Когда мы встали, чтобы уйти, я схватил её за локоть, притянул к себе и наклонился к её уху:
— Через двадцать минут в моей гримёрке.
* * *
Я переоделся в джинсы, футболку, свои любимые ботинки и умылся, склонившись над раковиной и ожидая стука, который принесёт мне мою Дакоту. Не прошло и десяти минут, как она вошла, закрыв за собой дверь.
— Ты хотел меня видеть?
— Я скучал по тебе, Дакота, — сказал я, шаг за шагом медленно приближаясь к ней.
— Ты не звонил.
— Как и ты.
— Я не знала, что сказать.
— Просто хотел дать тебе немного личного пространства, и только, — я потянулся к ней, поместив руку на изгиб её бедра чуть ниже талии, и притянул к себе. — Говорят, разлука заставляет сердце любить сильнее.
— Разлука может заставить сердце сделать всё, что угодно.
— Хочешь уйти отсюда?
Она прикусила губу, медленно кивнула, соглашаясь с моим желанием. Мы выскочили из студии, помчались по центру города и направились на юг, не имея в голове никакой конкретной цели. Толпы людей, заполонившие тротуары после окончания рабочего дня и спешащие где-нибудь перекусить, заставляли нас метаться и увёртываться, нырять и петлять, избегая столкновений, и, наконец, я схватил её за руку и притянул к себе ближе, сделав нас похожими на скалу, твёрдо противостоящую потоку. Пусть остальной мир обходит нас.
Из-под канализационных решёток разносились ветром городские запахи, уши затопило звуками сигналов такси, а лёгкие наполнились выхлопными газами. Что хорошего могла найти Дакота в такого рода вещах было выше моего понимания. Я поднял голову, рассматривая море высоких зданий и небоскрёбов, загораживающих вид на прекрасное солнечное небо над головой, из-за которых создавалось впечатление, что сейчас немного темнее, чем должно было быть в это время дня.
— Как долго ты будешь в городе? — спросила она.
— Я уезжаю завтра утром.
Наступившая вдруг оглушительная тишина контрастировала с городской симфонией звуков вокруг нас.
— Я вернусь в следующие выходные на выступление в шоу. Ты придёшь?
Мы нашли свободную скамейку. Дакота потянула меня к ней за руку, и села, заставив меня себя обнять.

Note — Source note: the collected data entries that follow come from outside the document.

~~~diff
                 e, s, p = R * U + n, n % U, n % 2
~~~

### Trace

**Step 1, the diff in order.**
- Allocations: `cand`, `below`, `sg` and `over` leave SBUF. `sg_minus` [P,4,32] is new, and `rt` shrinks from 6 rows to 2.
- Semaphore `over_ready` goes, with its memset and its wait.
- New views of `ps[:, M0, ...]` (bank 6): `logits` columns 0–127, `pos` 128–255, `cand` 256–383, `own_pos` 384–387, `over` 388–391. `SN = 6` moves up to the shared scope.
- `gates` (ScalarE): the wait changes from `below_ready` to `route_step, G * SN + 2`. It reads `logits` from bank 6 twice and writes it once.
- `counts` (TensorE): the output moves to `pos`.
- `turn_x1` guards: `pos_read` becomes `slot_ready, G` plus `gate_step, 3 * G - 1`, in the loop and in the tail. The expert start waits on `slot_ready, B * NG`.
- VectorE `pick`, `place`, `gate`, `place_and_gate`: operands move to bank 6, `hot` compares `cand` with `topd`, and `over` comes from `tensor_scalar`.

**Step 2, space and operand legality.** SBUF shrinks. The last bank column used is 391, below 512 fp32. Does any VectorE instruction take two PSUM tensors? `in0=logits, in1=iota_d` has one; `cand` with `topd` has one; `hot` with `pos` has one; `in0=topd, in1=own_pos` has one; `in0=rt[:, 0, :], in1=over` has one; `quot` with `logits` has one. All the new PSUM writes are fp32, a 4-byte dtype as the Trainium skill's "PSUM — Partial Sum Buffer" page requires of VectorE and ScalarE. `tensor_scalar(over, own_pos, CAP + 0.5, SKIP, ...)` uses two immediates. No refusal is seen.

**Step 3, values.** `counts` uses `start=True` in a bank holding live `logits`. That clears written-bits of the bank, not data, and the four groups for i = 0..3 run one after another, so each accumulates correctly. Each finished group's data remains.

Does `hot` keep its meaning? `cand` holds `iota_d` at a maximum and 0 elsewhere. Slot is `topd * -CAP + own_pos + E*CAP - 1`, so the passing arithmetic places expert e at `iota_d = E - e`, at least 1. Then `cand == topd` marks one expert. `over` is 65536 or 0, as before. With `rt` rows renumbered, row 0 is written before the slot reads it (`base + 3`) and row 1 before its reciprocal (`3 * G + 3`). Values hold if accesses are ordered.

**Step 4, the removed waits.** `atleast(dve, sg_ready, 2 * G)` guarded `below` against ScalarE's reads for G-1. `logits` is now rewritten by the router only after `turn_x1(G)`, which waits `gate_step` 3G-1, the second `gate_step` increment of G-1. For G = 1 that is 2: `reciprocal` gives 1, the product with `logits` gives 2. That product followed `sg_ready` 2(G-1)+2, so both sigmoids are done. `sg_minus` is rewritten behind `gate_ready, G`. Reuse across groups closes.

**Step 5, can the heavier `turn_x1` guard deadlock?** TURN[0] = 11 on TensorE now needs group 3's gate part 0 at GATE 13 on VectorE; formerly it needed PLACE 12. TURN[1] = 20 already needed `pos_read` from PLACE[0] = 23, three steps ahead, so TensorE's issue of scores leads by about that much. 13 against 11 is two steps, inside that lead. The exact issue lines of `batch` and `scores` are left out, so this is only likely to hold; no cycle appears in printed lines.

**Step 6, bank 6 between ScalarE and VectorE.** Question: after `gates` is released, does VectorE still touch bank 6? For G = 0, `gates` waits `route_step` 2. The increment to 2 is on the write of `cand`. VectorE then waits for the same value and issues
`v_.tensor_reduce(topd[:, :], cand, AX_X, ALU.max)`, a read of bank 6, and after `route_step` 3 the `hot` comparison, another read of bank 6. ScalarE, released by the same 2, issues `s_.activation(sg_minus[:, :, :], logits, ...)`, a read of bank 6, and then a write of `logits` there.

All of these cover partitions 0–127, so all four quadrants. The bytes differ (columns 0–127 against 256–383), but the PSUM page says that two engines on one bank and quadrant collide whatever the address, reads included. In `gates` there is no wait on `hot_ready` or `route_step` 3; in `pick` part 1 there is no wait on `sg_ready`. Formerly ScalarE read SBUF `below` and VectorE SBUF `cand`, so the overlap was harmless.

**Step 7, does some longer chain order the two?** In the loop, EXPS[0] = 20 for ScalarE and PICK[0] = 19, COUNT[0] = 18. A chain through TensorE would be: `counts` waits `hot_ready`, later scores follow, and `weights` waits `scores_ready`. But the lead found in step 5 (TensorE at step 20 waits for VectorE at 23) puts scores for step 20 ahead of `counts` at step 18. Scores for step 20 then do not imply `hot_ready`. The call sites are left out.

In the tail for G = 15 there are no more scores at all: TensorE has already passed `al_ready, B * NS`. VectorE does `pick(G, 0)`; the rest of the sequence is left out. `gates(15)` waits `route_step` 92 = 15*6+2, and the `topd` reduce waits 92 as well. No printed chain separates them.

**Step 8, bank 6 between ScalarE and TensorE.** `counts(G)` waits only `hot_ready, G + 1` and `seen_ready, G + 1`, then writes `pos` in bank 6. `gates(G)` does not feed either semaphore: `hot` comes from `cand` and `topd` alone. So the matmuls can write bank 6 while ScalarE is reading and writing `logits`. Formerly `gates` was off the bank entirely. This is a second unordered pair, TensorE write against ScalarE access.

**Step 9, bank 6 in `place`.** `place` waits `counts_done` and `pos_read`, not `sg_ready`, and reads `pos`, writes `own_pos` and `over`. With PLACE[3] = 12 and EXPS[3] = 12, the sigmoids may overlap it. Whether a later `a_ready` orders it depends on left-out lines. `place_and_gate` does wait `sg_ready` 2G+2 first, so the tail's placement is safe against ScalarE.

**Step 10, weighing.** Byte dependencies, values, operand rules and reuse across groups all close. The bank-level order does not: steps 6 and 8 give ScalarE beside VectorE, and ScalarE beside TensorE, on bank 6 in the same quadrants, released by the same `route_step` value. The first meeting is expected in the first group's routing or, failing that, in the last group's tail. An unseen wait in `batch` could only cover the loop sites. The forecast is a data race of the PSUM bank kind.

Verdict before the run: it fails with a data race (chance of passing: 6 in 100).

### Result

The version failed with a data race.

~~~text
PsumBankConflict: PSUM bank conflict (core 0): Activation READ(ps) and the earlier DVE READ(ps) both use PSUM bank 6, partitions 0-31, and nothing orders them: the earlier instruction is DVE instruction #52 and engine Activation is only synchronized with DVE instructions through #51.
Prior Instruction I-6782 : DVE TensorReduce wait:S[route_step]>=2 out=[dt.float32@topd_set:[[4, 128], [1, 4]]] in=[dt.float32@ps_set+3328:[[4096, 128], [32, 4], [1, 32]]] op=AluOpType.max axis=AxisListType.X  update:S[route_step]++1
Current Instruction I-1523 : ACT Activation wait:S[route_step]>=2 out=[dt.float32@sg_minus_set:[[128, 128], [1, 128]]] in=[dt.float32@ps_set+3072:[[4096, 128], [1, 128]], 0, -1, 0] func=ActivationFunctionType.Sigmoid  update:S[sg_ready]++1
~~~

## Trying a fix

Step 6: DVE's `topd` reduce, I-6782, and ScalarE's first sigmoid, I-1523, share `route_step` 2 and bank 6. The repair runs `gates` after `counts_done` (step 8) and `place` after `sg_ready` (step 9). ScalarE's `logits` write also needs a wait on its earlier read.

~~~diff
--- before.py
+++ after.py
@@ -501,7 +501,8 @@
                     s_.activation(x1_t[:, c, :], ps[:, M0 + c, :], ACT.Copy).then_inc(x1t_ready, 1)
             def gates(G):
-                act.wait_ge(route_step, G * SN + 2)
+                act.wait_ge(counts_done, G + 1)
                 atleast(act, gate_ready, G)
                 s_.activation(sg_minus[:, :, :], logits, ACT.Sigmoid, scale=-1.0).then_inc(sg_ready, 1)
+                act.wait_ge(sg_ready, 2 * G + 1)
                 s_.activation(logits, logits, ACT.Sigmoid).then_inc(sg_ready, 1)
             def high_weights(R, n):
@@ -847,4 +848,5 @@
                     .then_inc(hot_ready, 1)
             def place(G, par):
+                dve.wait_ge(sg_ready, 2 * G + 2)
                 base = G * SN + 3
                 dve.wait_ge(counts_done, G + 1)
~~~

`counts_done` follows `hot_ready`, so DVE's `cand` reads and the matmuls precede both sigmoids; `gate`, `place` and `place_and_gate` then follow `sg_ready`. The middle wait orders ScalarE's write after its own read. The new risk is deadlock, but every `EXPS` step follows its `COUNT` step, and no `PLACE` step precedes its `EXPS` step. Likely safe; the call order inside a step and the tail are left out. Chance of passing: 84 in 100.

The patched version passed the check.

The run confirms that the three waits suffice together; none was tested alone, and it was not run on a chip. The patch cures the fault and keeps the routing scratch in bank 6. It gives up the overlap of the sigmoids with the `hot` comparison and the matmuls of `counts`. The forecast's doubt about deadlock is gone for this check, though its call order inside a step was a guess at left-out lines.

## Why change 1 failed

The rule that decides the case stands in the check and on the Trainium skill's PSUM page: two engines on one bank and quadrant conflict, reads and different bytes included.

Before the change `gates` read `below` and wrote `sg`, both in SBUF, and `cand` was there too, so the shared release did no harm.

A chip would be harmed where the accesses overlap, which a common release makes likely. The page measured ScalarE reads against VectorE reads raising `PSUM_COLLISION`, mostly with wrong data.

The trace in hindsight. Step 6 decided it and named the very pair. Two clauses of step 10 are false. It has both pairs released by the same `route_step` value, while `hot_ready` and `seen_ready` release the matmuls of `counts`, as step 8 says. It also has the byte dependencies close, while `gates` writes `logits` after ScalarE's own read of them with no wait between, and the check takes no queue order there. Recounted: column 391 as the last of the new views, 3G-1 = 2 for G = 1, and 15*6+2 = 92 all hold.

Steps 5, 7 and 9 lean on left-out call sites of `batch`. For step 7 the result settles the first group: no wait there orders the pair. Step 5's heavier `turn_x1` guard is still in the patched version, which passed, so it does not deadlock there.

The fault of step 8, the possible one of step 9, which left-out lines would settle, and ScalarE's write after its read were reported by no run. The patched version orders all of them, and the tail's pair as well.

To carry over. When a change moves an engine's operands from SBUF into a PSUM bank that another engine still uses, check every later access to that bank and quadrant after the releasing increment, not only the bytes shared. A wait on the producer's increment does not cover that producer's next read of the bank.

— Понятия не имею. В эти выходные свадьба Эддисон.
Пустой, смятый пакет из-под картофельных чипсов подлетел, подгоняемый ветром, к кромке тротуара и упорхнул дальше, прямо за ним последовал газетный лист. Мужчина с блокнотом в руке, подняв голову, останавливал любого, кто осмеливался пройти мимо него, спрашивая, есть ли у них пять минут для быстрого социологического опроса.
— Извините. Прошу прощения у вас обоих, — раздался голос позади скамейки. Мы обернулись и увидели женщину средних лет с тремя детьми, одетых с головы до ног в одежду с эмблемой Техасского университета. — Вы - Бо Мэйсон, верно?
— Да, мэм, — сказал я, одарив её улыбкой и убрав руку от Дакоты.
Женщина достала телефон и протянула его Дакоте.
— Не могли бы вы нас сфотографировать?
Я встал между женщиной и её улыбающимися детьми, и Дакота сделала снимок.
— Мы ваши большие поклонники, — выпалила женщина, и взяла телефон обратно дрожащими руками. — Мы так любим вашу музыку.
— Спасибо. Я это очень ценю, — подождав, пока они уйдут, я снова сел рядом с Дакотой, но в отдалении заметил приближающуюся группу студенток, которые смотрели на нас и о чём-то переговаривались. — Поедем к тебе, Дакота.